**Extracted data entries:**

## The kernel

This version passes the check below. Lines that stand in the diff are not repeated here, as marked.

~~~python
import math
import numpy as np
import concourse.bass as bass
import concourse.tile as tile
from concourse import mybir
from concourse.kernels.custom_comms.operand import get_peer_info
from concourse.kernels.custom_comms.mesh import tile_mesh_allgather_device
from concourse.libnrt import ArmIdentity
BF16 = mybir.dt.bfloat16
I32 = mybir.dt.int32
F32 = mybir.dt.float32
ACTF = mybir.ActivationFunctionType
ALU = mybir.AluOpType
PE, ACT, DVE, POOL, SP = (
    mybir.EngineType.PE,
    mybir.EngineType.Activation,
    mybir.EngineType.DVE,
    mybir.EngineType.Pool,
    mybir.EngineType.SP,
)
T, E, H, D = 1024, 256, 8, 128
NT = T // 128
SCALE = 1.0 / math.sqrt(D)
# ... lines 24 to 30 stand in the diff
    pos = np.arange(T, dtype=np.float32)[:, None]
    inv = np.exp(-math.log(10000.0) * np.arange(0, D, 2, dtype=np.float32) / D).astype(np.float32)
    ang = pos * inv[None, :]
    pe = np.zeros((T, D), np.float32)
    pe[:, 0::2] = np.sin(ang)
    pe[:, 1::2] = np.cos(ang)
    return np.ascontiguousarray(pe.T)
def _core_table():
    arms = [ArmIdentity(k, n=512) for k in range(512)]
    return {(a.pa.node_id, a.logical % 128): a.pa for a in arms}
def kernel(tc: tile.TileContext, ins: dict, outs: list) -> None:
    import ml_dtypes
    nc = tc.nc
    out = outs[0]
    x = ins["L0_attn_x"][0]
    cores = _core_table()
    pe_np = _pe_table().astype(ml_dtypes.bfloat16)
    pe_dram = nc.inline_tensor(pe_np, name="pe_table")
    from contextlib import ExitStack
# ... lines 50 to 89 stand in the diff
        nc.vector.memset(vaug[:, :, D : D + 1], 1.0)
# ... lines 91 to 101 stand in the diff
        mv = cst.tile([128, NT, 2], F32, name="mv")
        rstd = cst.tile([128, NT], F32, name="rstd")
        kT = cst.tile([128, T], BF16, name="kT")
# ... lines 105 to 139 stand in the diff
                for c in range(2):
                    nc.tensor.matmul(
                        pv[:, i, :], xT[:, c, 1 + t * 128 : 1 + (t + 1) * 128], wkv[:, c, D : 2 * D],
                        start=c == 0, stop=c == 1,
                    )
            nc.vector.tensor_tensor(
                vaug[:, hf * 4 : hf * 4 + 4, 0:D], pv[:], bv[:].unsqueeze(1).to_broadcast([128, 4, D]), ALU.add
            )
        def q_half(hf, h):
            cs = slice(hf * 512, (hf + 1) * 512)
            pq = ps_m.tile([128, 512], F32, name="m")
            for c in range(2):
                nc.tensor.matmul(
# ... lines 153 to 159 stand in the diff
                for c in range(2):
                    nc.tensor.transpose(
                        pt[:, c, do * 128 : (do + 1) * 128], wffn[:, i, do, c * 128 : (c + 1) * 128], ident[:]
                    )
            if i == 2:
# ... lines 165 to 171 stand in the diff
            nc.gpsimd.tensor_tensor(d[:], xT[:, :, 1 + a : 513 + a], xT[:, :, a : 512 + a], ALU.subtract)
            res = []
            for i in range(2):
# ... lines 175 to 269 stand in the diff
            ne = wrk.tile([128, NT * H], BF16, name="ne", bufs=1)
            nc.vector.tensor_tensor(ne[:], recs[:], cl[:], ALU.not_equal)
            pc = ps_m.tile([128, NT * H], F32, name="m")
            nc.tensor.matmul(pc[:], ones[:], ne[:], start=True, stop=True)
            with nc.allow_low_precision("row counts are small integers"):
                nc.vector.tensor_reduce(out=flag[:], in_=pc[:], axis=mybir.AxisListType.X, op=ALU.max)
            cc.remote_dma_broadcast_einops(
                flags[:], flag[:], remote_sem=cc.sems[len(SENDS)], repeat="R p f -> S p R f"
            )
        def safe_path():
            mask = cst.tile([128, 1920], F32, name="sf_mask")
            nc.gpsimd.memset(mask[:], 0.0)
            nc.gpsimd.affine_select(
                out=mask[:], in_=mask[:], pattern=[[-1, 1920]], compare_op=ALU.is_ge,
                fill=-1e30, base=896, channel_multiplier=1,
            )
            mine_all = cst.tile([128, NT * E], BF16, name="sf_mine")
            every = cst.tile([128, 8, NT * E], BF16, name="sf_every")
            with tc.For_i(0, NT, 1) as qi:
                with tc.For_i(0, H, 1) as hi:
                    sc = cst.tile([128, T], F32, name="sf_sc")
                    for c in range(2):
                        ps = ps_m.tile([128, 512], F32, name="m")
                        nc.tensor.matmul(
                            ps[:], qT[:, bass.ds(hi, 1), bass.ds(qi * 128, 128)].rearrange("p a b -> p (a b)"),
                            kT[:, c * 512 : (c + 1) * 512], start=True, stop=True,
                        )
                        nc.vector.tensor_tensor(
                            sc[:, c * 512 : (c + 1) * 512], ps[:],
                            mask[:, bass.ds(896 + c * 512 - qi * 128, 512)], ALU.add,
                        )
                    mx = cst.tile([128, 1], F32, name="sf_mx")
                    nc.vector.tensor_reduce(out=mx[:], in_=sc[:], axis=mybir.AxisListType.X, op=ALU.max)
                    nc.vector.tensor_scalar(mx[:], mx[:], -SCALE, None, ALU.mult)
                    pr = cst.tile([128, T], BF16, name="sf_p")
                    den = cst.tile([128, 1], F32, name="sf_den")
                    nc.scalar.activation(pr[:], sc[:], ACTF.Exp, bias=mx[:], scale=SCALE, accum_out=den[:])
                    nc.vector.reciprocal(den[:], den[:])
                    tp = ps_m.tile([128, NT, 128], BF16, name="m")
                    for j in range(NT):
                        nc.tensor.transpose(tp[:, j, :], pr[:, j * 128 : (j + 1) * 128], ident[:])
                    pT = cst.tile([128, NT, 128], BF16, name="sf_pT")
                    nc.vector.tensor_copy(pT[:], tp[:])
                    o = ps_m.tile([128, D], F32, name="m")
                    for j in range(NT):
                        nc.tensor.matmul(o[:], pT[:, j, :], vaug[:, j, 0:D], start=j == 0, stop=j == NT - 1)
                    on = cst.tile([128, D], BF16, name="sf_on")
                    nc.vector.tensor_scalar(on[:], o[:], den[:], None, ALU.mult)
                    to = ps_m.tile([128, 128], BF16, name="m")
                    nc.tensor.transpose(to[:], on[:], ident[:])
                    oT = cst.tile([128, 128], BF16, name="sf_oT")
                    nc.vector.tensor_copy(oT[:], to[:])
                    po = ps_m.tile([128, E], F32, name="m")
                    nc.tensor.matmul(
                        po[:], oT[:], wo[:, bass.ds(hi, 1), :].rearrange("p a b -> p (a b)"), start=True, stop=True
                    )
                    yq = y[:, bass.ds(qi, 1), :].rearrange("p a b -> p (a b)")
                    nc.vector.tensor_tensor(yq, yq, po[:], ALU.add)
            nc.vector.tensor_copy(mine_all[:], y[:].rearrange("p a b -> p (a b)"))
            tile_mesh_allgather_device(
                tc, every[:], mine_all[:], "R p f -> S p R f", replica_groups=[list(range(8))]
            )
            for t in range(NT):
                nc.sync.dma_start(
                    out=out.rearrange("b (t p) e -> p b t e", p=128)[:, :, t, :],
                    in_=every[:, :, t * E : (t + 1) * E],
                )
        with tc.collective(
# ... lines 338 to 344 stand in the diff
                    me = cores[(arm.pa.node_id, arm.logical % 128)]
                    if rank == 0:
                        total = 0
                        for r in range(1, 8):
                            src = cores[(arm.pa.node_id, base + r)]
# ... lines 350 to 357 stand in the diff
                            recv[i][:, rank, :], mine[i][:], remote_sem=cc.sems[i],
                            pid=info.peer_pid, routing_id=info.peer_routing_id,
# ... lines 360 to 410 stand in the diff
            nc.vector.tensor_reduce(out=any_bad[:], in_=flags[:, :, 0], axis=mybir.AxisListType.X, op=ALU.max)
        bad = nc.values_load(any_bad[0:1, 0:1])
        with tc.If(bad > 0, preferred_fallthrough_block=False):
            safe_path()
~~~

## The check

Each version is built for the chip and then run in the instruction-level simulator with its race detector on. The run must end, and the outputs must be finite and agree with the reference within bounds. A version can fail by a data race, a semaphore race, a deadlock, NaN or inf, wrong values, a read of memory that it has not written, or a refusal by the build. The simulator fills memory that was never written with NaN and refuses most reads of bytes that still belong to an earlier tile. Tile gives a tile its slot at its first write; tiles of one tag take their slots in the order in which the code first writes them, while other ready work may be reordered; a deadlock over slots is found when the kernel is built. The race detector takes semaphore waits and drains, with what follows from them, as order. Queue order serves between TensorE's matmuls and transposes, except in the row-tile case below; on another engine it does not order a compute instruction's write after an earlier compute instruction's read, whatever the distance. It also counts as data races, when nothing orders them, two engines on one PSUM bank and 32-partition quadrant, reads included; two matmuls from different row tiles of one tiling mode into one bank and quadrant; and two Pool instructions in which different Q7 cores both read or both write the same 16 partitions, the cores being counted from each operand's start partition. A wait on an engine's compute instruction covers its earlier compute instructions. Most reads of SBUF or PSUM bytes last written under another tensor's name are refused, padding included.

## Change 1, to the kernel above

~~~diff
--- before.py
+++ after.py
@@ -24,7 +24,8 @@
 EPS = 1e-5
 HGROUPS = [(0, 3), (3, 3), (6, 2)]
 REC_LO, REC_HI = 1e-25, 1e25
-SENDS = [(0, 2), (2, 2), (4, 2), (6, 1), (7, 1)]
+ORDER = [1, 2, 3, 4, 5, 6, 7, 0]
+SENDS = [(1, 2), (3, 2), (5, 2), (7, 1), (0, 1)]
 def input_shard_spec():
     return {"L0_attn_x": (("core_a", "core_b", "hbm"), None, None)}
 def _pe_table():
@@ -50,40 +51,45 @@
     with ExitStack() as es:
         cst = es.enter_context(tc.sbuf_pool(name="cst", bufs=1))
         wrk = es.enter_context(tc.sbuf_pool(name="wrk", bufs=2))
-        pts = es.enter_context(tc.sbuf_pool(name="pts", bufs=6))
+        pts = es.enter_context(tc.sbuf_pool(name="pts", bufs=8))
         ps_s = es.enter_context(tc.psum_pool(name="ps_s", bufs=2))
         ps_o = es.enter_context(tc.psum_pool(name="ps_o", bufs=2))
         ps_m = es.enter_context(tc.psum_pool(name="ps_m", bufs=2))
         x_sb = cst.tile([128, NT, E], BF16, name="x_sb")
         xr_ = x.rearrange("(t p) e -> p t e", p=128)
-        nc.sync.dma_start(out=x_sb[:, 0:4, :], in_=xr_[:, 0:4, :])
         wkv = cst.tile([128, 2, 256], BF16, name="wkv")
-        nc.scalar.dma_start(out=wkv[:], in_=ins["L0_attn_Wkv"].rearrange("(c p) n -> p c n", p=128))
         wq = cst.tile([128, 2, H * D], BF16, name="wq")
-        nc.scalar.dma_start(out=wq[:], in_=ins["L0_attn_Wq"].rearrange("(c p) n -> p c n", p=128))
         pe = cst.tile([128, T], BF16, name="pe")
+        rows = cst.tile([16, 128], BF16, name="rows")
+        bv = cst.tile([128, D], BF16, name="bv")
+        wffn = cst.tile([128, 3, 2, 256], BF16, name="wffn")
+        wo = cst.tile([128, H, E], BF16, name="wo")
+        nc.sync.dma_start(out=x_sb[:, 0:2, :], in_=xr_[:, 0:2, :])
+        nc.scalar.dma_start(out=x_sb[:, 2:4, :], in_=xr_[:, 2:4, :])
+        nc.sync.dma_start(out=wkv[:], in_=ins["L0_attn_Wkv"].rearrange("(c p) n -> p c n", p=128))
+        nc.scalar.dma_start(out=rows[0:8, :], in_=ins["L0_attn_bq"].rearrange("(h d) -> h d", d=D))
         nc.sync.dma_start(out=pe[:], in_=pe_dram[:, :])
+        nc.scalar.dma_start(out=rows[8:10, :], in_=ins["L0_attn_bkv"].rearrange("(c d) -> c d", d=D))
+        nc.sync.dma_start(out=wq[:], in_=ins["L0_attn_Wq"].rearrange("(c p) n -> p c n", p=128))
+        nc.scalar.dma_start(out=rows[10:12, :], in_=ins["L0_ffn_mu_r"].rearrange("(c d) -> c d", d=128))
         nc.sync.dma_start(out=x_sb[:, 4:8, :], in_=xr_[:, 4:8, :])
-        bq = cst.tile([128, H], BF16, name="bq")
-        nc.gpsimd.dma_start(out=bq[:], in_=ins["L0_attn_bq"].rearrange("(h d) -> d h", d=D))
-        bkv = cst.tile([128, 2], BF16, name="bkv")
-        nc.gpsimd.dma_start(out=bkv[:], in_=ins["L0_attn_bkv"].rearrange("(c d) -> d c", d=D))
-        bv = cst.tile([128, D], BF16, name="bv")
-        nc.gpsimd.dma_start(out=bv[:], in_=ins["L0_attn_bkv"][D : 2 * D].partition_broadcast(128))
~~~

**YOUR ASSIGNMENT:**
Restate verbatim all lines from the start of the data through the line containing "from concourse import mybir", with both ends kept.

**WRITTEN RESPONSE:**
## The kernel

This version passes the check below. Lines that stand in the diff are not repeated here, as marked.

~~~python
import math
import numpy as np
import concourse.bass as bass
import concourse.tile as tile
from concourse import mybir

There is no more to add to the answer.